Dit speelt ook op het niveau van de samenleving. Het is zo moeilijk om tegen morele misstanden te strijde te trekken, omdat de overheidsinstanties het recht en het morele gelijk aan hun kant lijken te hebben. Nog steeds zien wij de overheid als vadertje staat die de problemen van onze samenleving moet oplossen. Maar de recente geschiedenis leert dat vadertje staat niet thuis geeft wanneer kwetsbare kinderen een beroep op hem doen.

Zo joeg de belastingdienst op gezinnen met jonge kinderen die niets hebben misdaan. Ook faalde de Rijksoverheid in de jeugdbescherming. En waarom schreeuwen wij geen moord en brand wanneer de rechtbank na een hoger beroep van de regering alsnog oordeelt dat onze regering in haar recht staat wanneer zij weigert om wanhopige en hongerige Nederlandse kinderen van IS-ouders uit de Koerdische kampen in Syrië te bevrijden?

Zolang wij ons door het correctivisme laten verblinden, is het onmogelijk om de  beleidsmakers in onze samenleving te zien als de wolven in schaapskleren die zij zo vaak blijken te zijn. Hoewel het natuurlijk goed is om verkrachters, aanranders en racisten keihard te straffen, mag dit verlangen naar recht en rechtvaardigheid niet gepaard gaat met een allergie voor rebellen die niet binnen de bestaande kaders passen. Het systeem heeft er namelijk alle belang bij om rebellen te criminaliseren.
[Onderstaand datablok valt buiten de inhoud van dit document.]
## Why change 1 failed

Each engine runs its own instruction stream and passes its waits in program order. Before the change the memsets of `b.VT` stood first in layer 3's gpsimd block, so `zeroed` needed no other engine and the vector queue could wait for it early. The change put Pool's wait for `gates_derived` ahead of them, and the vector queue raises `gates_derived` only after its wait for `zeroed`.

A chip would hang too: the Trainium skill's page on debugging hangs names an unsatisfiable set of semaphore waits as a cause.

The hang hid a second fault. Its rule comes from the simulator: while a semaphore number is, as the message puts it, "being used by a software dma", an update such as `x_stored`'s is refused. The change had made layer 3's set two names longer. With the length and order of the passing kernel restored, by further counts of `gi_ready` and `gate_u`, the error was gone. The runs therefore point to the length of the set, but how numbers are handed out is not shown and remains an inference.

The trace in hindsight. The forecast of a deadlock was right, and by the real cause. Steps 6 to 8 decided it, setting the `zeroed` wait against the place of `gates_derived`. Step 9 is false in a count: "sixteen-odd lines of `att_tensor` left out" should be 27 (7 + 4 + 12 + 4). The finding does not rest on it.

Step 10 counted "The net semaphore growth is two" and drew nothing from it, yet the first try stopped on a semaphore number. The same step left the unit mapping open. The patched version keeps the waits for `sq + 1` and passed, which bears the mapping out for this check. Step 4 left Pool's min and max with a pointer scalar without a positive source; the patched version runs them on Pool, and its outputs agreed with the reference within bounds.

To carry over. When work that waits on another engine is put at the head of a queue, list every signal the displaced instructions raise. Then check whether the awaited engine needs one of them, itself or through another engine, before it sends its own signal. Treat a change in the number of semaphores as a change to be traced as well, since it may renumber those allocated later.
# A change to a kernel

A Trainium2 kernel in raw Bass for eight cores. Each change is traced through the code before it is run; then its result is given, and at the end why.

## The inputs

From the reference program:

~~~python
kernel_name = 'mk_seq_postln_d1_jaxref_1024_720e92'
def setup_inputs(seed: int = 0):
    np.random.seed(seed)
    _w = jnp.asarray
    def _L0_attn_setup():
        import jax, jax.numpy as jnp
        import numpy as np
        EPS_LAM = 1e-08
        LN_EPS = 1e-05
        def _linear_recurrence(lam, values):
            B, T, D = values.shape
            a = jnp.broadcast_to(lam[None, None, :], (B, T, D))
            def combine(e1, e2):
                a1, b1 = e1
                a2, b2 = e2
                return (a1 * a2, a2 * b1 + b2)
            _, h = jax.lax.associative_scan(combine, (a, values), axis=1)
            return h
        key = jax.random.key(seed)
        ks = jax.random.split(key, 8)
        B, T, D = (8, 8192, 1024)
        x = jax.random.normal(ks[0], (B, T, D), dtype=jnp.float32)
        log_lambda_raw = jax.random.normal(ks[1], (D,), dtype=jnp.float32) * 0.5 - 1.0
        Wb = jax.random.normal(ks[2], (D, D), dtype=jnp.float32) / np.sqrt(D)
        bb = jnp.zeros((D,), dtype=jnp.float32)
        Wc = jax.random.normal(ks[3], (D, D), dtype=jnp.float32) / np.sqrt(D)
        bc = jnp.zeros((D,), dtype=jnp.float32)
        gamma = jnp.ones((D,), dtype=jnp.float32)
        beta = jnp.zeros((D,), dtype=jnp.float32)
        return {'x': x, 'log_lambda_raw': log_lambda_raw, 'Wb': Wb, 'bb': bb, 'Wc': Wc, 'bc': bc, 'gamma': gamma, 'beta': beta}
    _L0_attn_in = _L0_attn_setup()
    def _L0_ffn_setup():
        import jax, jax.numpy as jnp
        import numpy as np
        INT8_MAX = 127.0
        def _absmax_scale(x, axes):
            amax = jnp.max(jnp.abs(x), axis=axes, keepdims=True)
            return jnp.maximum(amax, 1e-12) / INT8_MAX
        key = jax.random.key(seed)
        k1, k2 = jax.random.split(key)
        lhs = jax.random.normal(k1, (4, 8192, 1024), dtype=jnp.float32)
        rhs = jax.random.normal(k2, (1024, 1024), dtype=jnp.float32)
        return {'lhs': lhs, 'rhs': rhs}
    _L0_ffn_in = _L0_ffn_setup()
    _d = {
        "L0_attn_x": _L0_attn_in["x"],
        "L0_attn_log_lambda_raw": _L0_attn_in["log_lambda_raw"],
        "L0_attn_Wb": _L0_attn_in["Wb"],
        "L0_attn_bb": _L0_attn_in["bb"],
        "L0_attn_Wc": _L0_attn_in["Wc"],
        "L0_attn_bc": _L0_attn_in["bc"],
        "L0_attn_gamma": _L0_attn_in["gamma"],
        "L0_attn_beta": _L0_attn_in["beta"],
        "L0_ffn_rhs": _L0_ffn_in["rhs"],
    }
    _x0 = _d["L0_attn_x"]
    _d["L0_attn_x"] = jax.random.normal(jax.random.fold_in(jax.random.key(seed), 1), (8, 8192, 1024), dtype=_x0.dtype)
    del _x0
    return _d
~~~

Als de leiders in de samenleving zich verschuilen achter regel- en wetgeving om moreel onrecht recht te praten, dan is het voor burgers een plicht om ongehoorzaam te worden. Zoals de Italiaanse filosoof Girgio Agamben laat zien, is het in zulke uitzonderingssituaties goed om buiten de kaders te leren denken. Deze leerschool vergt tijd die zich niet in geld laat vertalen.